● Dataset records
▬▬▬

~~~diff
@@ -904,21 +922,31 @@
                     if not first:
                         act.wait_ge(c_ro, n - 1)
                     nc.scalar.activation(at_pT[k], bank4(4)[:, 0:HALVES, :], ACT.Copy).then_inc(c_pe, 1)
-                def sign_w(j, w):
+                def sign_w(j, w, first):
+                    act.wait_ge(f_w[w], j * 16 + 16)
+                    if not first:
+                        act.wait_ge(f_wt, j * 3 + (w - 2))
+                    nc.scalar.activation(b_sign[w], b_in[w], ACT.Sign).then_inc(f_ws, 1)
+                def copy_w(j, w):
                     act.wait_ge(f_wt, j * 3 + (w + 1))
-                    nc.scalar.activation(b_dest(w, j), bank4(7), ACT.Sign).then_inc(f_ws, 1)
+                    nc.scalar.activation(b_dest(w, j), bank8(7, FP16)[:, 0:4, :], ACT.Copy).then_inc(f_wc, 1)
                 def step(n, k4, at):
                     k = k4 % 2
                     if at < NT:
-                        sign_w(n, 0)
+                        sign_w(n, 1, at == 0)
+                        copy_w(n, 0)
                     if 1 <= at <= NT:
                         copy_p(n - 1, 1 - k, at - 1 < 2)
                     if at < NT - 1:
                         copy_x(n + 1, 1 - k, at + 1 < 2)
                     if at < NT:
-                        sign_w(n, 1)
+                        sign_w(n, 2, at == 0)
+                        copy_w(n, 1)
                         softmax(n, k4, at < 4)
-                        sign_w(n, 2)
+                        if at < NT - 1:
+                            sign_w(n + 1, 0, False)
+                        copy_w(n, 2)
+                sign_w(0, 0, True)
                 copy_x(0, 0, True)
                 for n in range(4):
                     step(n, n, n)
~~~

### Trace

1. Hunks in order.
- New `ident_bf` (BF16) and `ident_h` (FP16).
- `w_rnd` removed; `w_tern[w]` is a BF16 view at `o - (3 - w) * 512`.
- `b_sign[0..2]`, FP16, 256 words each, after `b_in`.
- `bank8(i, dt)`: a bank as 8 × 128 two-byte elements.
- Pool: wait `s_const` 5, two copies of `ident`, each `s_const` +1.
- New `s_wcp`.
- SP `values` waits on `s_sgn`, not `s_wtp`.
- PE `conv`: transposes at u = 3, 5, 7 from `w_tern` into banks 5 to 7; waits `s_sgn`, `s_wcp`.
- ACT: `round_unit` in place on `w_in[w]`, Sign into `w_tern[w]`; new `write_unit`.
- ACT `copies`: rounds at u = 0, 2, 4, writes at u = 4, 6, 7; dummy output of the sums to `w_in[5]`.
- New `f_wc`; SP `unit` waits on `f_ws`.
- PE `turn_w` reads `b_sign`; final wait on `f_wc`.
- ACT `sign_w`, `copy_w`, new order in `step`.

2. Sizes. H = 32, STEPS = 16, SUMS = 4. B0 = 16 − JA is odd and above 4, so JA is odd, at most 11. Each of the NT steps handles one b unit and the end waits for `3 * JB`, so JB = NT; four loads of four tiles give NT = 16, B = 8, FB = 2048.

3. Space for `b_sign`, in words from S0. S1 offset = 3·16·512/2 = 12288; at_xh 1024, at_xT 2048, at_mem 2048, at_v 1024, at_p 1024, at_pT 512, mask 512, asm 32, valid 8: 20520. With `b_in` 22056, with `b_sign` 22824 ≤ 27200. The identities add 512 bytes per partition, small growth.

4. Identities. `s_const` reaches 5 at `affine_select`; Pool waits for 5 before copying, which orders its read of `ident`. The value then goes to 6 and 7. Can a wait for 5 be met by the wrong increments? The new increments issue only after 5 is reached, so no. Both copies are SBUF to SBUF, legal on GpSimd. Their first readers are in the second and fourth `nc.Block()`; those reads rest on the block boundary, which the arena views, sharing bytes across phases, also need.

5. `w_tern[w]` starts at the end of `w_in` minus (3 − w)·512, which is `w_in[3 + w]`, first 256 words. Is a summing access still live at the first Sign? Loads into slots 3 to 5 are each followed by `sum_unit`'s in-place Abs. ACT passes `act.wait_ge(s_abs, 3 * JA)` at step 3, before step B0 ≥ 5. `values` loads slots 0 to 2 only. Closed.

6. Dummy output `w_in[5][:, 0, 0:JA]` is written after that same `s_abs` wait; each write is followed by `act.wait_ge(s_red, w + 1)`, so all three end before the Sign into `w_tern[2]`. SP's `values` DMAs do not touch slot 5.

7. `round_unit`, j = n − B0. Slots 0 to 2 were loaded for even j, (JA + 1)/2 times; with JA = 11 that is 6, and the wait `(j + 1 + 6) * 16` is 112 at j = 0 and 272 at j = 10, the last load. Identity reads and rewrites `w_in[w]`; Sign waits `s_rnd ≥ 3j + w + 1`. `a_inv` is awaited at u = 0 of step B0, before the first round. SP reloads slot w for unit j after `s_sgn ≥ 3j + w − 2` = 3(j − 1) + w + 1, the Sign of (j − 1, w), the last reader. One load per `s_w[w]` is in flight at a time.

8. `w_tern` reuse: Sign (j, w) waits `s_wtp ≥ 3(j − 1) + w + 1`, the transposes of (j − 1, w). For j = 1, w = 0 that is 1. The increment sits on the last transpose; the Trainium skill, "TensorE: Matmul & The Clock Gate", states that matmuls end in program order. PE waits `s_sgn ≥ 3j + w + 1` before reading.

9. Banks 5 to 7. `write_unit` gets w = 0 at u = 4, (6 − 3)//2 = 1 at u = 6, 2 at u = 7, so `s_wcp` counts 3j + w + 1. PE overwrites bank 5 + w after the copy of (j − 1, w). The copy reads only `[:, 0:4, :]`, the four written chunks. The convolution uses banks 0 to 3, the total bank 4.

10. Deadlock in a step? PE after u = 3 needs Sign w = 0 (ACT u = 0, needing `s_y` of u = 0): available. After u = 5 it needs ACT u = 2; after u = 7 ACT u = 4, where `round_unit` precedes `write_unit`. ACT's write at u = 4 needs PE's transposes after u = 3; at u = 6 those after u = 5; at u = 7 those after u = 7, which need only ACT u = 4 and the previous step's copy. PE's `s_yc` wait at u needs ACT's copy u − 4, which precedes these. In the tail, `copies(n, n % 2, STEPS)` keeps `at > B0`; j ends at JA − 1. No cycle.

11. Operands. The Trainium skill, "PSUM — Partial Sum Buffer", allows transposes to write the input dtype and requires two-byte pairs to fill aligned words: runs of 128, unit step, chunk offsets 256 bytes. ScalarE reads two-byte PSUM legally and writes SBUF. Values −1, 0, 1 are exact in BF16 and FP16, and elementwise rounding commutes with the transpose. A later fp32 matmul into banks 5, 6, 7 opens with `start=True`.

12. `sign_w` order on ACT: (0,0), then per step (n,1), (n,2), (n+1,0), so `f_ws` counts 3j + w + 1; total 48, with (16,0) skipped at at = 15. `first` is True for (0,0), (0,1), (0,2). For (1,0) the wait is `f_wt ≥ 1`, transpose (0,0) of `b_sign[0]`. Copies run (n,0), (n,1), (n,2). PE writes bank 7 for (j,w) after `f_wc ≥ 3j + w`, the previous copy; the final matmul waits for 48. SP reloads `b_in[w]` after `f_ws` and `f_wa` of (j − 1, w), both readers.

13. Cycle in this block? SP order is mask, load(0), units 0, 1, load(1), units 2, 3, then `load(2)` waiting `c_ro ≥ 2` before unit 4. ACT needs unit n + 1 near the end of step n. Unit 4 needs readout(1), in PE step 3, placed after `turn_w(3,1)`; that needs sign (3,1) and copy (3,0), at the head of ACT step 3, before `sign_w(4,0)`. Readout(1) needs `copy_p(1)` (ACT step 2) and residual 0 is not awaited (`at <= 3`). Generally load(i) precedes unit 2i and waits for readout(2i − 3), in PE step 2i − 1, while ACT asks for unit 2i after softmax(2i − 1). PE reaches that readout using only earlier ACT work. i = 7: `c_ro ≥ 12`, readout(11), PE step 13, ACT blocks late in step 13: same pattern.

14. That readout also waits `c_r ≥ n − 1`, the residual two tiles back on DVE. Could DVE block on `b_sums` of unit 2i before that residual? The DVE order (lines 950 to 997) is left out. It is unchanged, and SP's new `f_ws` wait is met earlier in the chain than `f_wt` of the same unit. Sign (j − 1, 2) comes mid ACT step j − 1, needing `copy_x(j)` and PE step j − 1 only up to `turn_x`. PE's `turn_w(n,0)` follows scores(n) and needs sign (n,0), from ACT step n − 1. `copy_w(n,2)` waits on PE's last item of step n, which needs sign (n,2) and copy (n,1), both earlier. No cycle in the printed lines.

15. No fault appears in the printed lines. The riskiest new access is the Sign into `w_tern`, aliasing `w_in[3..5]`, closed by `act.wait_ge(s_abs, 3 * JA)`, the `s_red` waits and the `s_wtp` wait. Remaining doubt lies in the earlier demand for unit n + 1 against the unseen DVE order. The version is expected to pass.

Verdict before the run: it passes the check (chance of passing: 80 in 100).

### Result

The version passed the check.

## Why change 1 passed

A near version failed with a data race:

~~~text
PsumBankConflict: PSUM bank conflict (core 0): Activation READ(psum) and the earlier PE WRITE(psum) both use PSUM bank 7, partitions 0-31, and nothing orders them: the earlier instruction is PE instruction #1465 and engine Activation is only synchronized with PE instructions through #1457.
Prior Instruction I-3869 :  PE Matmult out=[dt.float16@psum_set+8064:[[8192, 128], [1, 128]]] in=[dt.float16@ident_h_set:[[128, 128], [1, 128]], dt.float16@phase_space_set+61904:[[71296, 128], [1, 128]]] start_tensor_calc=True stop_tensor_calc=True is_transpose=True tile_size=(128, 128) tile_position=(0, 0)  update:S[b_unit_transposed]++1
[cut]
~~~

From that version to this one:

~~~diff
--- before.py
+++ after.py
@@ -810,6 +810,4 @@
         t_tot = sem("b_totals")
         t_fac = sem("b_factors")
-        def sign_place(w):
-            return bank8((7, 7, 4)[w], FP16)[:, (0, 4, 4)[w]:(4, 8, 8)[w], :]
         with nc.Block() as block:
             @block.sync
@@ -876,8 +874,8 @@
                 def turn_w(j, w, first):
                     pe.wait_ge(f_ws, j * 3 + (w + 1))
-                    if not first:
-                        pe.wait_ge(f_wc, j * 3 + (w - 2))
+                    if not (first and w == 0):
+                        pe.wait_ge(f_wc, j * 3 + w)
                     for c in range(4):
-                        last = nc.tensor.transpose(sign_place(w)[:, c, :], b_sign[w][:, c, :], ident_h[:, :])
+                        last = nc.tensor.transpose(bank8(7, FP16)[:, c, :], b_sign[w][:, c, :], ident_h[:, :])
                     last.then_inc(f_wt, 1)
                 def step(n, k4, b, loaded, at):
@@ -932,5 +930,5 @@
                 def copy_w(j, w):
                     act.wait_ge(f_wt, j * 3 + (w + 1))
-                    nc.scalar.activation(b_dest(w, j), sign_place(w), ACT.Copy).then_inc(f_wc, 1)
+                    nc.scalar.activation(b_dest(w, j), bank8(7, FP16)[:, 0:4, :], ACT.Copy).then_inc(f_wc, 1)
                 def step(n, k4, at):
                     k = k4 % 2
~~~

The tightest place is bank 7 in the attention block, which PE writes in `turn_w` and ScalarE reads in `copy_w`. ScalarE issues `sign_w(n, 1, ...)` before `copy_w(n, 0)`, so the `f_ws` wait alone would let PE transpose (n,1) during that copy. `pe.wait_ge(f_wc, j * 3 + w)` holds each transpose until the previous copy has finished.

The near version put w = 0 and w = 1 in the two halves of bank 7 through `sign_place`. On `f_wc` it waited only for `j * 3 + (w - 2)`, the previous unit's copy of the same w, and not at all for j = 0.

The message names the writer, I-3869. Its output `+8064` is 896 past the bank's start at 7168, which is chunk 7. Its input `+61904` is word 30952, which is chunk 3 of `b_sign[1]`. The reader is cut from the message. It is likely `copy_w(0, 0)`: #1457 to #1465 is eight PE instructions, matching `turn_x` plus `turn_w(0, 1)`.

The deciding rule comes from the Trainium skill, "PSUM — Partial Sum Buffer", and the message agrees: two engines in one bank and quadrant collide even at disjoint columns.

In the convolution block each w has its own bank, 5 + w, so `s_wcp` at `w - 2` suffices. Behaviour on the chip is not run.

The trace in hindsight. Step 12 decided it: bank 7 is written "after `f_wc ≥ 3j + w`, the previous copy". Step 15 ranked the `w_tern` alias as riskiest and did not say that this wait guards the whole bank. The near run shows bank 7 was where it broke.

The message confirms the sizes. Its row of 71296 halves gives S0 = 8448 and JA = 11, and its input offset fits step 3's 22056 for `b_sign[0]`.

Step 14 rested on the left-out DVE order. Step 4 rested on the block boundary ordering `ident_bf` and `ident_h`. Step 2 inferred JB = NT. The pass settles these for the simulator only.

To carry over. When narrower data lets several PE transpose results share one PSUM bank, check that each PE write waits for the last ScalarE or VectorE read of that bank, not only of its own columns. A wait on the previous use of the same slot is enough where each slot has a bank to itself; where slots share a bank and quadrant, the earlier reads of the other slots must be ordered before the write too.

▬▬▬

● Your task
Here the output must be the lines above from the line with "transposes at u" to the line with "6. Dummy output", both included, duplicated word for word and nothing else.

● Expected output
- PE `conv`: transposes at u = 3, 5, 7 from `w_tern` into banks 5 to 7; waits `s_sgn`, `s_wcp`.
- ACT: `round_unit` in place on `w_in[w]`, Sign into `w_tern[w]`; new `write_unit`.
- ACT `copies`: rounds at u = 0, 2, 4, writes at u = 4, 6, 7; dummy output of the sums to `w_in[5]`.
- New `f_wc`; SP `unit` waits on `f_ws`.
- PE `turn_w` reads `b_sign`; final wait on `f_wc`.
- ACT `sign_w`, `copy_w`, new order in `step`.

2. Sizes. H = 32, STEPS = 16, SUMS = 4. B0 = 16 − JA is odd and above 4, so JA is odd, at most 11. Each of the NT steps handles one b unit and the end waits for `3 * JB`, so JB = NT; four loads of four tiles give NT = 16, B = 8, FB = 2048.

3. Space for `b_sign`, in words from S0. S1 offset = 3·16·512/2 = 12288; at_xh 1024, at_xT 2048, at_mem 2048, at_v 1024, at_p 1024, at_pT 512, mask 512, asm 32, valid 8: 20520. With `b_in` 22056, with `b_sign` 22824 ≤ 27200. The identities add 512 bytes per partition, small growth.

4. Identities. `s_const` reaches 5 at `affine_select`; Pool waits for 5 before copying, which orders its read of `ident`. The value then goes to 6 and 7. Can a wait for 5 be met by the wrong increments? The new increments issue only after 5 is reached, so no. Both copies are SBUF to SBUF, legal on GpSimd. Their first readers are in the second and fourth `nc.Block()`; those reads rest on the block boundary, which the arena views, sharing bytes across phases, also need.

5. `w_tern[w]` starts at the end of `w_in` minus (3 − w)·512, which is `w_in[3 + w]`, first 256 words. Is a summing access still live at the first Sign? Loads into slots 3 to 5 are each followed by `sum_unit`'s in-place Abs. ACT passes `act.wait_ge(s_abs, 3 * JA)` at step 3, before step B0 ≥ 5. `values` loads slots 0 to 2 only. Closed.

6. Dummy output `w_in[5][:, 0, 0:JA]` is written after that same `s_abs` wait; each write is followed by `act.wait_ge(s_red, w + 1)`, so all three end before the Sign into `w_tern[2]`. SP's `values` DMAs do not touch slot 5.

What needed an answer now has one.